Source data:
##########

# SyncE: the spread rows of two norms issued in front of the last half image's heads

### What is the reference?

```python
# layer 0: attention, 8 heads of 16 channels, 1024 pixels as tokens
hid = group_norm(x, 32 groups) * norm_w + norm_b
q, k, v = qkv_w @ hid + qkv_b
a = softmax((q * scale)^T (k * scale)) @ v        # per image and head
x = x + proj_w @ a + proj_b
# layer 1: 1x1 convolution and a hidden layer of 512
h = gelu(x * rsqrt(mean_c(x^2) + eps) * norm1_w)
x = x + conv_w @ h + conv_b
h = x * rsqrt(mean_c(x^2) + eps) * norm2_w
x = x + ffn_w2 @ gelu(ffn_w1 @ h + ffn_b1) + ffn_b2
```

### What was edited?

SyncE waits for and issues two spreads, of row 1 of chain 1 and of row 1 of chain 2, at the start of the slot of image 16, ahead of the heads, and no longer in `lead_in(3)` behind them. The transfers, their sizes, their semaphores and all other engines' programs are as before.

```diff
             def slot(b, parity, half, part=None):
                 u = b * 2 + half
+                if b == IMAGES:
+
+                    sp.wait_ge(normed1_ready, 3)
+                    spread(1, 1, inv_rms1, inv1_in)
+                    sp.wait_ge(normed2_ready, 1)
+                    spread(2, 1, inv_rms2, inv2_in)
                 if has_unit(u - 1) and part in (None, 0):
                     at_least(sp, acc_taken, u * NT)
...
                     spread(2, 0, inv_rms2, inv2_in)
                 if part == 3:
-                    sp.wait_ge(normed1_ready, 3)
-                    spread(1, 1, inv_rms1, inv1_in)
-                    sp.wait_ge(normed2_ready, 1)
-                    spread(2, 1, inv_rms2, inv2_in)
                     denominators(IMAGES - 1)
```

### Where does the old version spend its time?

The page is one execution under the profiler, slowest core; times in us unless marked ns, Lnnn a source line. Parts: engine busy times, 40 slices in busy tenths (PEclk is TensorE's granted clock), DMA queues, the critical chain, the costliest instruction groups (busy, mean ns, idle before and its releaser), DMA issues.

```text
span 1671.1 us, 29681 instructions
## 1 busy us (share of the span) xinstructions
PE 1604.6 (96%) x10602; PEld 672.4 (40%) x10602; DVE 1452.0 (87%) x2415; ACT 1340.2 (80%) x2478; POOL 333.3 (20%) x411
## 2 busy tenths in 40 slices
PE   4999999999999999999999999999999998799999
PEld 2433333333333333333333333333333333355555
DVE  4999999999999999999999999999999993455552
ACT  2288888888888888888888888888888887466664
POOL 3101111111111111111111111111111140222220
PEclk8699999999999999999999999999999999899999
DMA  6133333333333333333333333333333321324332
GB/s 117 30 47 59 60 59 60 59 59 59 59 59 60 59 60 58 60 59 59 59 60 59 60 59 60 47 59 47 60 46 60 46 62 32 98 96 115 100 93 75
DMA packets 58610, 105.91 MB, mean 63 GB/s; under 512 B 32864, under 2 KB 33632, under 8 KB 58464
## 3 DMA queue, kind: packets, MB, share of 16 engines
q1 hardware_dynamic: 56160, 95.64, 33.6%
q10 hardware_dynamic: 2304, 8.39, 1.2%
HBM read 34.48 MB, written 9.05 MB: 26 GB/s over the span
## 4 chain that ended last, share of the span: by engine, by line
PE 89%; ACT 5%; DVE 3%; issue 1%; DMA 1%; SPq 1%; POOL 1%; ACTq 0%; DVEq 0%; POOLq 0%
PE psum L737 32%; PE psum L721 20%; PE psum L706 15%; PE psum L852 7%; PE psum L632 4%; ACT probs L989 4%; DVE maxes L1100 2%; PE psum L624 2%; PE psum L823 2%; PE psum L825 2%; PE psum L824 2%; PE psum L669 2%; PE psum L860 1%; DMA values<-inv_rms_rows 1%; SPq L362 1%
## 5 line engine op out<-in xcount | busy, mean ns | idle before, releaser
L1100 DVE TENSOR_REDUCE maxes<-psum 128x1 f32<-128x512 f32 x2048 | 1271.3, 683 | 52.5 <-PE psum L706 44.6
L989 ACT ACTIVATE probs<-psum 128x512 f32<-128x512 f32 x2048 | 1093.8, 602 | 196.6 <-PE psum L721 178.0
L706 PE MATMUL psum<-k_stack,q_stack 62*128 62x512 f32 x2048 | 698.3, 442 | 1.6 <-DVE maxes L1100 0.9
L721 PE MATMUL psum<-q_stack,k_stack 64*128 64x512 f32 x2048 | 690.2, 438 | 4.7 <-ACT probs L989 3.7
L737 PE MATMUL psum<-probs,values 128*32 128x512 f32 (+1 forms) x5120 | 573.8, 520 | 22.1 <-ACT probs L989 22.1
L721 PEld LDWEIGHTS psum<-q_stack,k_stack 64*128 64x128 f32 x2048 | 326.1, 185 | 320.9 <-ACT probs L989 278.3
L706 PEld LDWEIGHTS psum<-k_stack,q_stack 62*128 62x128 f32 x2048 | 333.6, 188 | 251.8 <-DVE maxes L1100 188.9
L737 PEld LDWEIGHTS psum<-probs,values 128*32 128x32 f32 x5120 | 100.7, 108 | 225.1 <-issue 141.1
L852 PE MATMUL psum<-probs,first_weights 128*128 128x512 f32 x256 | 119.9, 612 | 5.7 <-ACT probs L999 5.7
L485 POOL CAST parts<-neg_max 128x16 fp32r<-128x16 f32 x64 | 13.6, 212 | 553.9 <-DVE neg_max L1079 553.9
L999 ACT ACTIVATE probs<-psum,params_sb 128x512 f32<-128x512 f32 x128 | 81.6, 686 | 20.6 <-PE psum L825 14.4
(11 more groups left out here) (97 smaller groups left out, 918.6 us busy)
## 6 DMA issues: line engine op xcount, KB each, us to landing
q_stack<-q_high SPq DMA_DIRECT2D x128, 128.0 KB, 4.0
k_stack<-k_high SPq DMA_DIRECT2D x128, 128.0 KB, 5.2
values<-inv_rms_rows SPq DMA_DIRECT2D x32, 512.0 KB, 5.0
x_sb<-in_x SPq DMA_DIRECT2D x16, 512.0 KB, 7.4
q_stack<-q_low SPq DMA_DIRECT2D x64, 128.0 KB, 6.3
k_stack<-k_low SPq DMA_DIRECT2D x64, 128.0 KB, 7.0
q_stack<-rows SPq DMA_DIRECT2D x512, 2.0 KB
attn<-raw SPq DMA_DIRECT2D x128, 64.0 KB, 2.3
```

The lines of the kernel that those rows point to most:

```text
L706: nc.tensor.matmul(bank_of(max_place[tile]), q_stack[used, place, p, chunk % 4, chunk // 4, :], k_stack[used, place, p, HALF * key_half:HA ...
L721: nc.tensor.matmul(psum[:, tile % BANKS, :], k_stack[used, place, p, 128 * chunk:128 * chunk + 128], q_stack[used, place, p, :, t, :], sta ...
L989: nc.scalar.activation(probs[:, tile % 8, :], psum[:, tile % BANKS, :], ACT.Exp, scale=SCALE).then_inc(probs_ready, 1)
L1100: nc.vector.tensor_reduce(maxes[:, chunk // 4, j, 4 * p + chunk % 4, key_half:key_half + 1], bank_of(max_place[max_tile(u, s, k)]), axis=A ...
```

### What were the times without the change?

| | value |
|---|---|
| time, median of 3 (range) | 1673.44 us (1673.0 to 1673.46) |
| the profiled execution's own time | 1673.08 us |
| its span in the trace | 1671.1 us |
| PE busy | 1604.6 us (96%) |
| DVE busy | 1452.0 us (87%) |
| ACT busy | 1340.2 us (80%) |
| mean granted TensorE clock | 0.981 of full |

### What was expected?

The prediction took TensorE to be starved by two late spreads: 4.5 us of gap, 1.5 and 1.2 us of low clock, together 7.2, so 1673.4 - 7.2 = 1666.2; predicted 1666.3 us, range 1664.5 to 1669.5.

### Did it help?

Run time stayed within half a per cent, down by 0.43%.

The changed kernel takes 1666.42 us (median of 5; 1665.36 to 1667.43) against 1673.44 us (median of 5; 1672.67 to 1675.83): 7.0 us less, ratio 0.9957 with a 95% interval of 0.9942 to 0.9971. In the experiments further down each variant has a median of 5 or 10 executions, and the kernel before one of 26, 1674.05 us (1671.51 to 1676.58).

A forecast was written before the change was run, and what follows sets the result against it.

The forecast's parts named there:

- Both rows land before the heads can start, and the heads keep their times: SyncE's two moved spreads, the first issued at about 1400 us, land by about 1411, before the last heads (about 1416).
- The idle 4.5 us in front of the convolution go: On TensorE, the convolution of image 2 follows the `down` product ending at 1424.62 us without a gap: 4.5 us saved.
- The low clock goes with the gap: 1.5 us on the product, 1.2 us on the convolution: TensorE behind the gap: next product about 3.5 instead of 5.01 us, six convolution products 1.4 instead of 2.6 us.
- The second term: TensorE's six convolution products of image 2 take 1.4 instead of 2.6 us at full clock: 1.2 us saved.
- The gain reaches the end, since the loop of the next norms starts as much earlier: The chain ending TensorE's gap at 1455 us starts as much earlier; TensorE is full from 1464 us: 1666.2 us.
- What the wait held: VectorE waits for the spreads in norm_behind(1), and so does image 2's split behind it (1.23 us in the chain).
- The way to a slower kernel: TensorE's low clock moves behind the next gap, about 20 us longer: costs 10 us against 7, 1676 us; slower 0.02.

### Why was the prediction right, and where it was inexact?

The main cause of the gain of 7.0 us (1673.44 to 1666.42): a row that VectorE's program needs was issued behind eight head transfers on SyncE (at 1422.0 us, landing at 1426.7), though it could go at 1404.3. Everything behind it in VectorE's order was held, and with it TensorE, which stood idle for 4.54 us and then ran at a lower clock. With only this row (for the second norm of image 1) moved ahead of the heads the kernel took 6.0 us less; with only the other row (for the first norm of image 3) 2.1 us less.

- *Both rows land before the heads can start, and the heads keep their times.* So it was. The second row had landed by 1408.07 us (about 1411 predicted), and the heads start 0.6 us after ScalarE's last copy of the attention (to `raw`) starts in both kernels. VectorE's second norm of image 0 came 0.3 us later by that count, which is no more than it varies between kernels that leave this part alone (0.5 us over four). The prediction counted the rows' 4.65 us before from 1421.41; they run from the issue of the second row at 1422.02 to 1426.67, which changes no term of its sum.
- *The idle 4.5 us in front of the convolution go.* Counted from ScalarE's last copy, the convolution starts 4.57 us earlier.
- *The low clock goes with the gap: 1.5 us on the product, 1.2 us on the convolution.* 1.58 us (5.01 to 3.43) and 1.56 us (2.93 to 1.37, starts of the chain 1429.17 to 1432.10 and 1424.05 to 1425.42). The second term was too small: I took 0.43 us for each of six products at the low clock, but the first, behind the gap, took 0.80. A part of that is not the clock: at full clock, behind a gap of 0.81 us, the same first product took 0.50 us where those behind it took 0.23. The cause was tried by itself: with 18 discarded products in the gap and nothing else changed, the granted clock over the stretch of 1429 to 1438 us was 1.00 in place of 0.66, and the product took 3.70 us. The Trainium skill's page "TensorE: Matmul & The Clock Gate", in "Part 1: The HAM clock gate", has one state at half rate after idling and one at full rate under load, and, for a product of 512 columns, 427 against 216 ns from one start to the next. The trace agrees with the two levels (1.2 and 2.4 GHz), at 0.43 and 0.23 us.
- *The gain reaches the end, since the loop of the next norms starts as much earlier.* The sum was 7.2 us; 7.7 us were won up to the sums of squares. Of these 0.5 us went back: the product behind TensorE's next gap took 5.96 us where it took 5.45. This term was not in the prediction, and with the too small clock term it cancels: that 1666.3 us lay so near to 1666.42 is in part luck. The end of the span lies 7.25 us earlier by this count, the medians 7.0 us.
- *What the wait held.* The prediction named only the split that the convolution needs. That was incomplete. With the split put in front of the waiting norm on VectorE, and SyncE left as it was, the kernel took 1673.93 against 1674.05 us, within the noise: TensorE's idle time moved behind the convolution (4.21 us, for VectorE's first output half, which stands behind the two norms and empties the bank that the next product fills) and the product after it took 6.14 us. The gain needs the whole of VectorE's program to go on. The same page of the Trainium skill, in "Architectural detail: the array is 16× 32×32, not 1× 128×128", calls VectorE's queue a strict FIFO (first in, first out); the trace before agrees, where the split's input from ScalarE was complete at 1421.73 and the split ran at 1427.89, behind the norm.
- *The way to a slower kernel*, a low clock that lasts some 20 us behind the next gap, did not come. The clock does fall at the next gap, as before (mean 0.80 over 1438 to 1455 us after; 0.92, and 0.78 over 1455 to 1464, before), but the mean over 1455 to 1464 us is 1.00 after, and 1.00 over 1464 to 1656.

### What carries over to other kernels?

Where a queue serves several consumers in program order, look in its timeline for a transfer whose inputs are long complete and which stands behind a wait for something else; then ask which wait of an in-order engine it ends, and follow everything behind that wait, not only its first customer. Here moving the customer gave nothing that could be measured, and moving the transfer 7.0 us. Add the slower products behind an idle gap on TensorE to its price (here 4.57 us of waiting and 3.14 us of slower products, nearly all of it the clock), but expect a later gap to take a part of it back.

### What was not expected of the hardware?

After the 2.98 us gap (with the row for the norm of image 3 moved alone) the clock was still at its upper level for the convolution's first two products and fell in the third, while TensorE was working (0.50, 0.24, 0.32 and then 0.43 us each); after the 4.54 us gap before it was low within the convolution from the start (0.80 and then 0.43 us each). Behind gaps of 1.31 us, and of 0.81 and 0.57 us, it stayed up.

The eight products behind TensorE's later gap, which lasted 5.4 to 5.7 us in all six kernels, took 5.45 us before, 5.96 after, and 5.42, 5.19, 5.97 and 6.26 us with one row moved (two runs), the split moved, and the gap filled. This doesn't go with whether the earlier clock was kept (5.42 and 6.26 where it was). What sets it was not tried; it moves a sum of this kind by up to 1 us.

##########

> _WHAT THE TASK REQUIRES_
Return, exactly, the lines from the first line of the records above to the line containing "### Where does", both included.

> _PROBLEM SOLUTION_
# SyncE: the spread rows of two norms issued in front of the last half image's heads

### What is the reference?

```python
# layer 0: attention, 8 heads of 16 channels, 1024 pixels as tokens
hid = group_norm(x, 32 groups) * norm_w + norm_b
q, k, v = qkv_w @ hid + qkv_b
a = softmax((q * scale)^T (k * scale)) @ v        # per image and head
x = x + proj_w @ a + proj_b
# layer 1: 1x1 convolution and a hidden layer of 512
h = gelu(x * rsqrt(mean_c(x^2) + eps) * norm1_w)
x = x + conv_w @ h + conv_b
h = x * rsqrt(mean_c(x^2) + eps) * norm2_w
x = x + ffn_w2 @ gelu(ffn_w1 @ h + ffn_b1) + ffn_b2
```

### What was edited?

SyncE waits for and issues two spreads, of row 1 of chain 1 and of row 1 of chain 2, at the start of the slot of image 16, ahead of the heads, and no longer in `lead_in(3)` behind them. The transfers, their sizes, their semaphores and all other engines' programs are as before.

```diff
             def slot(b, parity, half, part=None):
                 u = b * 2 + half
+                if b == IMAGES:
+
+                    sp.wait_ge(normed1_ready, 3)
+                    spread(1, 1, inv_rms1, inv1_in)
+                    sp.wait_ge(normed2_ready, 1)
+                    spread(2, 1, inv_rms2, inv2_in)
                 if has_unit(u - 1) and part in (None, 0):
                     at_least(sp, acc_taken, u * NT)
...
                     spread(2, 0, inv_rms2, inv2_in)
                 if part == 3:
-                    sp.wait_ge(normed1_ready, 3)
-                    spread(1, 1, inv_rms1, inv1_in)
-                    sp.wait_ge(normed2_ready, 1)
-                    spread(2, 1, inv_rms2, inv2_in)
                     denominators(IMAGES - 1)
```

### Where does the old version spend its time?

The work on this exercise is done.